--- DATA TO USE Enclosed Below ---
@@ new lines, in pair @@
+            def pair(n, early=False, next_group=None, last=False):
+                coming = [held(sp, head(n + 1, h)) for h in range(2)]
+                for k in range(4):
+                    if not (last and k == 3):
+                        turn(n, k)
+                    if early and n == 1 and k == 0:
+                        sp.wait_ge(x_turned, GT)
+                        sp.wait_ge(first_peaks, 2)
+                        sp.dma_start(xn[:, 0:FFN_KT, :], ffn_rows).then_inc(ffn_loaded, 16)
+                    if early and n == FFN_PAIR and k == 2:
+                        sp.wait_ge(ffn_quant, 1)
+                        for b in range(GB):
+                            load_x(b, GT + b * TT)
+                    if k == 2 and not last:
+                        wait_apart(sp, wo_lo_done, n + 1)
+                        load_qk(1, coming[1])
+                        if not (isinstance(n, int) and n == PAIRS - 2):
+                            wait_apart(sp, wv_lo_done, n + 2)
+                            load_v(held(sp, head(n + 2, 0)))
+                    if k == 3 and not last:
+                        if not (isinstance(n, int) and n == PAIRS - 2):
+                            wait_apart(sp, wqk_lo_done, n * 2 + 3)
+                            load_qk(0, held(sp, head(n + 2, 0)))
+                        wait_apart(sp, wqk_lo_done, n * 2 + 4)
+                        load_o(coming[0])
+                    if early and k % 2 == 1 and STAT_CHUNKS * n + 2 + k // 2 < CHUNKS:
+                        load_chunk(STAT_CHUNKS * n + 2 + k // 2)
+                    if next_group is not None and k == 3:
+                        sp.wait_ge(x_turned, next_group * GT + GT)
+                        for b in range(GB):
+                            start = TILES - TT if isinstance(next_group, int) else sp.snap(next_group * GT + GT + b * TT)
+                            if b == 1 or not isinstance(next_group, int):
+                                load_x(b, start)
--- End of Enclosed DATA TO USE ---
▸ PROBLEM STATEMENT: Copy all lines from the material that include "coming".

▸ PROBLEM SOLUTION:
+                coming = [held(sp, head(n + 1, h)) for h in range(2)]
+                        load_qk(1, coming[1])
+                        load_o(coming[0])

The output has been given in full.